Sunday 29 June 2008

I'm home

Well now I'm back. We had a fairly good time coping with the heat and the relatives and the lizards. HM didn’t want to come home.

I’m getting bigger now. It’s fairly obvious that I’m very much so pregnant. Went out last night to see some friends, it was pretty fun. We ate so much pizza I felt like a turtle.

The play is doing my head in. I've received some feedback from a real writer friend of mine and I feel deep down that she’s not really understood what I was trying to do. The aim of Alcatraz was for me to try a departure from the stream-of-consciousness stuff and have a go at comedy. She seems to think I should make characters more serious (Simon and Birkenbeck), remove the other-worldly feel of Franko talking to the audience and work on Rateye and Franko’s separateness from Eden, Bober, Mel and Ken. Strangely, the characters I was less happy with and thought needed more work were the ones that escaped.

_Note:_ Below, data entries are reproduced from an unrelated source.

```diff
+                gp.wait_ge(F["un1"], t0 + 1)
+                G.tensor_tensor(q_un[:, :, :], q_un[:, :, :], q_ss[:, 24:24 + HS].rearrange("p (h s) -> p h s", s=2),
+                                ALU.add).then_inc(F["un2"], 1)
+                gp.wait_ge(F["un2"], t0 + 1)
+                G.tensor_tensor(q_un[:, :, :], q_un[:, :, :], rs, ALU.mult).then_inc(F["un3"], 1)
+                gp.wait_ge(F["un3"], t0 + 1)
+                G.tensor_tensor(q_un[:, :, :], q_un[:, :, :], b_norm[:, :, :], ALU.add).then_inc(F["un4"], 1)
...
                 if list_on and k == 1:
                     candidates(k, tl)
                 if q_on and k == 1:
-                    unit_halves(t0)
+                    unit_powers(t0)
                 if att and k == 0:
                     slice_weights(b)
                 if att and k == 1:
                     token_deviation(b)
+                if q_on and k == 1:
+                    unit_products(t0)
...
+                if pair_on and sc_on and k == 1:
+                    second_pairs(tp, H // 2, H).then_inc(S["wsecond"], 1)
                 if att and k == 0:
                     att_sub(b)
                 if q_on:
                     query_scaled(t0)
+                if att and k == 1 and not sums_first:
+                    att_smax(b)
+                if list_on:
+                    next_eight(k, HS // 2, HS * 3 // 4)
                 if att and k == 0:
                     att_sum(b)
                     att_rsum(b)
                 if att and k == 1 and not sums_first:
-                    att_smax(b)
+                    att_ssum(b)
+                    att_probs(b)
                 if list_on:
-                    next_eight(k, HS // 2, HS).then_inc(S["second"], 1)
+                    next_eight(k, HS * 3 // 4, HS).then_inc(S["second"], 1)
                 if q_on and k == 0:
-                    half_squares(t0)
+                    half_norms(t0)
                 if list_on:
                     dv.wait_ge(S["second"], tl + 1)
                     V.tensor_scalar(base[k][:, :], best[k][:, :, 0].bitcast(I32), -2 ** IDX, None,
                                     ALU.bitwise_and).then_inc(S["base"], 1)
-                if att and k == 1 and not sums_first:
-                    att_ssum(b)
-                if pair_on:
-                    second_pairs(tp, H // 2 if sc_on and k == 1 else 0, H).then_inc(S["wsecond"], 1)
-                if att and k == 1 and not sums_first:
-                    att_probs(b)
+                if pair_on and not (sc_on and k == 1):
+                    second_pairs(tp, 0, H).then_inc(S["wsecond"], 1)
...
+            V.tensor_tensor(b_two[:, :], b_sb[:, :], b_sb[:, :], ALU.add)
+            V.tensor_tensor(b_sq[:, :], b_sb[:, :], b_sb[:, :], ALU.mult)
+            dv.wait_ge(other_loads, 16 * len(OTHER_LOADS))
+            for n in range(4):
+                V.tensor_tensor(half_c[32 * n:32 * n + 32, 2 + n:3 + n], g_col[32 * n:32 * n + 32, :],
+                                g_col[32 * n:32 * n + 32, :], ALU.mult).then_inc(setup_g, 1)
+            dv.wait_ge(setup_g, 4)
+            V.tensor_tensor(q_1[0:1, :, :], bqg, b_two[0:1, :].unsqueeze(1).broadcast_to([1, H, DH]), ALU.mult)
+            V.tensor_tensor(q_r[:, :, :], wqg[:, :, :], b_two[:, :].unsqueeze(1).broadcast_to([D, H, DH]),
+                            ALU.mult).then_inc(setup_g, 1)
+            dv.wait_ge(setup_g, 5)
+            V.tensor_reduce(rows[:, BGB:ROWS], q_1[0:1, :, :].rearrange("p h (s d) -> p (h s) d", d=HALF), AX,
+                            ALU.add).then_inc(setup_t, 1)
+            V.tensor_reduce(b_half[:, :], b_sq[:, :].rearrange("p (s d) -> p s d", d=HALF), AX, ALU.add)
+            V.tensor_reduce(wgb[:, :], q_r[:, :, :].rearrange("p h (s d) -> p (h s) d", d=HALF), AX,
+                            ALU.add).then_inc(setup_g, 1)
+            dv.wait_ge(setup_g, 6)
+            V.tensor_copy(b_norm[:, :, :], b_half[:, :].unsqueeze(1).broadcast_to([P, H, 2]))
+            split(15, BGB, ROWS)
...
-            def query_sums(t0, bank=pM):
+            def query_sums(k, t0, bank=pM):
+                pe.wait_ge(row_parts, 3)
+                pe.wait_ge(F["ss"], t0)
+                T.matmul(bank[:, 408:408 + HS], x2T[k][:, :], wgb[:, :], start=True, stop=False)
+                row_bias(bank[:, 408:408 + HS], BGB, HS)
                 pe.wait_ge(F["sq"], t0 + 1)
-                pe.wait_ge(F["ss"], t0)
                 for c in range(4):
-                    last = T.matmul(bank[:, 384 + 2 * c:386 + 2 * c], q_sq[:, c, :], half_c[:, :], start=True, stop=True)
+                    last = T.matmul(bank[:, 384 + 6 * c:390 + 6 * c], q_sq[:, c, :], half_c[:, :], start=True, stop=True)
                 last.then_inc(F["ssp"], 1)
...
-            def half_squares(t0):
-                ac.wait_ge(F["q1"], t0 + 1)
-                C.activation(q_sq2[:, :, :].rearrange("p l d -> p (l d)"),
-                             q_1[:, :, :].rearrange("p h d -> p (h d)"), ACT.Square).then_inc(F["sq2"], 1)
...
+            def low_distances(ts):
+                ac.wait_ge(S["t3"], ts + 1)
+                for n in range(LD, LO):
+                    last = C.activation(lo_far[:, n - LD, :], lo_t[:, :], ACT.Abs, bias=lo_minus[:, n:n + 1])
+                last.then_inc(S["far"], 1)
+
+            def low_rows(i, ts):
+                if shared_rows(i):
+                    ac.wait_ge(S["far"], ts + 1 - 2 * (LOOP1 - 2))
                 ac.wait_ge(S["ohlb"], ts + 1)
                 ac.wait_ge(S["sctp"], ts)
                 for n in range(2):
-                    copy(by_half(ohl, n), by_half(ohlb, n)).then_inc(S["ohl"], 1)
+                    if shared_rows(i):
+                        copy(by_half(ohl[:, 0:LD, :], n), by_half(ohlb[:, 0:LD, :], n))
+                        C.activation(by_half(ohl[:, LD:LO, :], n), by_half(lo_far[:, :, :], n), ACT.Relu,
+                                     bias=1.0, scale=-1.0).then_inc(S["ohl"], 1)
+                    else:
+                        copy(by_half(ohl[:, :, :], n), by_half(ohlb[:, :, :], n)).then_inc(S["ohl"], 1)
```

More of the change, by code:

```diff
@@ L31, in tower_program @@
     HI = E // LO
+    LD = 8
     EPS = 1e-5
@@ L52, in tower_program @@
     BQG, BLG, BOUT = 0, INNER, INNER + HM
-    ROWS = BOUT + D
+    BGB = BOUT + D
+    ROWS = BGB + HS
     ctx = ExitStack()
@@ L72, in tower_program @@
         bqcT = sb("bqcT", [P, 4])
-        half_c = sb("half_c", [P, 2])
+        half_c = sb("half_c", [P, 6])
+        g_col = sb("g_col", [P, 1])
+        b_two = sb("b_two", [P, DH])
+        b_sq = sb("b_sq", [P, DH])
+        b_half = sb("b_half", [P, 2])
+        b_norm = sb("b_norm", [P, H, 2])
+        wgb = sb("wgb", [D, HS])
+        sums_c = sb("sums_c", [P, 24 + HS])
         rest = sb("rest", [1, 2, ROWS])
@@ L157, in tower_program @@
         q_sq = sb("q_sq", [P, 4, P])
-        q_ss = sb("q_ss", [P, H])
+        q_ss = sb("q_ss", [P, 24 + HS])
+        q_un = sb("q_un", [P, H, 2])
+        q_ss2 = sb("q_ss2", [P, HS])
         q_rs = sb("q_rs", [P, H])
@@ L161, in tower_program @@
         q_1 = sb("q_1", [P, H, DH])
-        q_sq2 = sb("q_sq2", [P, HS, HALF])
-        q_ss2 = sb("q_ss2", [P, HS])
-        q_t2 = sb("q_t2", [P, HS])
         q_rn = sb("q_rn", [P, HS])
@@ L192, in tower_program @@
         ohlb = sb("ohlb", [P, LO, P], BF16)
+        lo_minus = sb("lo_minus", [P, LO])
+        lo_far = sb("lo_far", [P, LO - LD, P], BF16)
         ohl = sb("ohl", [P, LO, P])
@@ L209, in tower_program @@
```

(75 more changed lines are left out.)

Frankly, Simon and Birkenbeck are not really to be taken seriously. Their actions go against what would commonly be acceptable for their sect in some misguided way to save souls. They (Birkenbeck anyway) are unlikely to remain a Jehovah’s Witness for the long term as their behaviour falls more in line as to what a Evangelical Pentecostal Christian would do. Birkenbeck is the character who needs to evolve in a way to fully reach his potential and part of that would possibly to leave his childhood religion behind. It’s just something he has not recognised at this point. This is a very sad but realistic fact that all people have to face. There are commonly some things that need to be let go of for a progression to be made into adulthood. Like Starchild Birkenbeck will loose something of himself along the way and it will hurt him, but it is a necessary wound.

Franko and Rateye are very separate from the kids simply because of their age and status. Rateye is forty while most of the younger characters are seventeen. He presents the most mature and most immature of the characters, I mean really, he’s a forty year old man hanging about in a club which attracts teenagers. He is the king of this world while simultaneously being a right sad old fart. Franko is the middle character as he converses with the teenagers, spikes them and with the older clientele as well. However he is no Goth or biker or punk, just a Frenchman so is separate while being the bridge. Possibly Franko is the loneliest person in the piece and he confides in the audience as he needs to. I think if he had a confidant in the world it would disrupt the symbolism and contrast to Franko’s innate distrust and growing paranoia.

Perhaps I should do another draft with the view to make it more realistic and just see how it feels? But the problem is I like it being weird!